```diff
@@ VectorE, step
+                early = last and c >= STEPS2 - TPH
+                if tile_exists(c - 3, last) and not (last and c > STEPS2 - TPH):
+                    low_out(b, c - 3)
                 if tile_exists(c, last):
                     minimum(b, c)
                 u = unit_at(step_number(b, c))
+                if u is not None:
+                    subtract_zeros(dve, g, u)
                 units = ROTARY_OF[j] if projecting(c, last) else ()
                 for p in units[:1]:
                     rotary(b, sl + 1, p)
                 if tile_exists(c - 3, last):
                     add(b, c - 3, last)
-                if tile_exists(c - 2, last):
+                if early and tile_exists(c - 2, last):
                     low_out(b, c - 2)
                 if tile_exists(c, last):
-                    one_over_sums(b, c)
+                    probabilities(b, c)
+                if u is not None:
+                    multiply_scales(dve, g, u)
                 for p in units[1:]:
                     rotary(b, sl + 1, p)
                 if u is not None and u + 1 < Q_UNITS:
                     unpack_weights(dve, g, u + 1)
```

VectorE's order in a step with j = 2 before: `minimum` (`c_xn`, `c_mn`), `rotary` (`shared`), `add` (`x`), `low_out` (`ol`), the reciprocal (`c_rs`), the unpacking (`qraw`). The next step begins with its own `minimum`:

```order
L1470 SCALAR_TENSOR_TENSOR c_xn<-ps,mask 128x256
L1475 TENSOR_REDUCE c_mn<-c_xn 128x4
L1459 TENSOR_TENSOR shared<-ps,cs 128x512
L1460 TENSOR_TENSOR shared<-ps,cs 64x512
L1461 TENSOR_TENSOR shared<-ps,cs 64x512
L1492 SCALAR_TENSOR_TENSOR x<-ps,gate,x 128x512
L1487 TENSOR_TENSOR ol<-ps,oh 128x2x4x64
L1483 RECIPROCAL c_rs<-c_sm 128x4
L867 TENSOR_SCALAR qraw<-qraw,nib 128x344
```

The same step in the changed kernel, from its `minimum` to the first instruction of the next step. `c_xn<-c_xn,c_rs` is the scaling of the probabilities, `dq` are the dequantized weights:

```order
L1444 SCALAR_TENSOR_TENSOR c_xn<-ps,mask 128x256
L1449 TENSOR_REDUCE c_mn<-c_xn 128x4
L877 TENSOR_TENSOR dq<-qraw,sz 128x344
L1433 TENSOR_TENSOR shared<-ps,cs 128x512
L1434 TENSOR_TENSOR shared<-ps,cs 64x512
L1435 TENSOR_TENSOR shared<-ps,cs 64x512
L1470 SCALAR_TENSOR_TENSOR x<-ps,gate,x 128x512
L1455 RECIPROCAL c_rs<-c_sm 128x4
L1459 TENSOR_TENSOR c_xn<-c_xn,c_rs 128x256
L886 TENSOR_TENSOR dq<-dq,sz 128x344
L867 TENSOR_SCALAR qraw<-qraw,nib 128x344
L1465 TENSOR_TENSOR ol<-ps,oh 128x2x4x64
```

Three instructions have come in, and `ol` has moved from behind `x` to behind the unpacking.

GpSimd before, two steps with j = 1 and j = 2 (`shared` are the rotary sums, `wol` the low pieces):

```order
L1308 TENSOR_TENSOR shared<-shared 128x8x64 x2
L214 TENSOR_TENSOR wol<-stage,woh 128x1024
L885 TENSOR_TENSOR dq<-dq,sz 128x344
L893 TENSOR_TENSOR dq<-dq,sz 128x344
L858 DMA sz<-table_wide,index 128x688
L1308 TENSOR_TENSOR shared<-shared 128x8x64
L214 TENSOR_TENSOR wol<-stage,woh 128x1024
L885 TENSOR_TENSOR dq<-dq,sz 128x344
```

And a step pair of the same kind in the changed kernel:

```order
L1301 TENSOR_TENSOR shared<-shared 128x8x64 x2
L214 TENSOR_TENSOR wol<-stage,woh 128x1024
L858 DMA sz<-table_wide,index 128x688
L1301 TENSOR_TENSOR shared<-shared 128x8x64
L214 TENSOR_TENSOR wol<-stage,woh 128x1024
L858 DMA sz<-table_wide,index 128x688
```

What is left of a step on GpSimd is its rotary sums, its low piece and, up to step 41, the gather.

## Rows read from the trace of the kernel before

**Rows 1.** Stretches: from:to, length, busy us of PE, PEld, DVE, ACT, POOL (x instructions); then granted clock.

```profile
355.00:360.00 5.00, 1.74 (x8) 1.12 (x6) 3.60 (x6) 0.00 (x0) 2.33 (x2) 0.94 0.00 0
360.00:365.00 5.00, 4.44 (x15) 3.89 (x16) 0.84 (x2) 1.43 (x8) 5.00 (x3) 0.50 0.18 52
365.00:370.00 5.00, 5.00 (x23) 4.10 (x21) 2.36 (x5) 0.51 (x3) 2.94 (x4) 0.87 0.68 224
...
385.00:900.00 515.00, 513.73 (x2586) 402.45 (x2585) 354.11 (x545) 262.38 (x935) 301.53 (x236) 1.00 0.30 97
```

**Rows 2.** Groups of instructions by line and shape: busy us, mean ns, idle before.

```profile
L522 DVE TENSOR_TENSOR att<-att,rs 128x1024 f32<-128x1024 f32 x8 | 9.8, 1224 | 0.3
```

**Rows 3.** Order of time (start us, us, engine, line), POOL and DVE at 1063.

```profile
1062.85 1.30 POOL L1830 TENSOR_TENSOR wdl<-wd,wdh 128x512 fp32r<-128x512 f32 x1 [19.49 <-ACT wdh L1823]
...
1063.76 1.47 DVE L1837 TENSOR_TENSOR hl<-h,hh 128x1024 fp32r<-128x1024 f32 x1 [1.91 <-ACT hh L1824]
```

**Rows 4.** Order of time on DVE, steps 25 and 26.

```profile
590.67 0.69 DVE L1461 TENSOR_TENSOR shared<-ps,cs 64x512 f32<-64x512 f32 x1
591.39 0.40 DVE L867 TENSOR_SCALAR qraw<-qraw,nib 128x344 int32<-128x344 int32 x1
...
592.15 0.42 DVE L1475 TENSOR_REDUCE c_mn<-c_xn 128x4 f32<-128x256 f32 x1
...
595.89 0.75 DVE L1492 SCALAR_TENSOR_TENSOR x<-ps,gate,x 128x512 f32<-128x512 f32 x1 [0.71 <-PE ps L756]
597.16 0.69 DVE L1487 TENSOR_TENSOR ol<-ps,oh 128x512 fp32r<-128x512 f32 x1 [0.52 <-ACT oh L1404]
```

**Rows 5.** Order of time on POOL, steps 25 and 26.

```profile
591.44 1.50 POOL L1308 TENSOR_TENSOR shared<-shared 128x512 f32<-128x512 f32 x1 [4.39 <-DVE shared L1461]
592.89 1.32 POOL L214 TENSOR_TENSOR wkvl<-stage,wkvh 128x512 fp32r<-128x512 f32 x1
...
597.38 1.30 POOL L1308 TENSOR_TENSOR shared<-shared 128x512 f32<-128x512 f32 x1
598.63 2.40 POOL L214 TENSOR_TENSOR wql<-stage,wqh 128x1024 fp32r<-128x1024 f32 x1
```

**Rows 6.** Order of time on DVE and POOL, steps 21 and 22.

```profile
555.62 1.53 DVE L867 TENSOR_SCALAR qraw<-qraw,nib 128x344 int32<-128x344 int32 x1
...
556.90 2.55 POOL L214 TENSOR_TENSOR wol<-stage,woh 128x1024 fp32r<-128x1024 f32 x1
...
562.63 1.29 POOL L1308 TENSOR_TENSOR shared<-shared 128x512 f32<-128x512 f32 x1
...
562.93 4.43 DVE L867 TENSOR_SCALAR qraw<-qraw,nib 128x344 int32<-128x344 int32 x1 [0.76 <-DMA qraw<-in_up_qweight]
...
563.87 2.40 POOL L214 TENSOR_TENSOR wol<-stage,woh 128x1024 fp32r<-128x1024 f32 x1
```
● ● ● ● ●
▸ **Exercise details**:
Count the lines in the records that include the word "next". Report the total alone.

▸ **Output for this exercise**:
2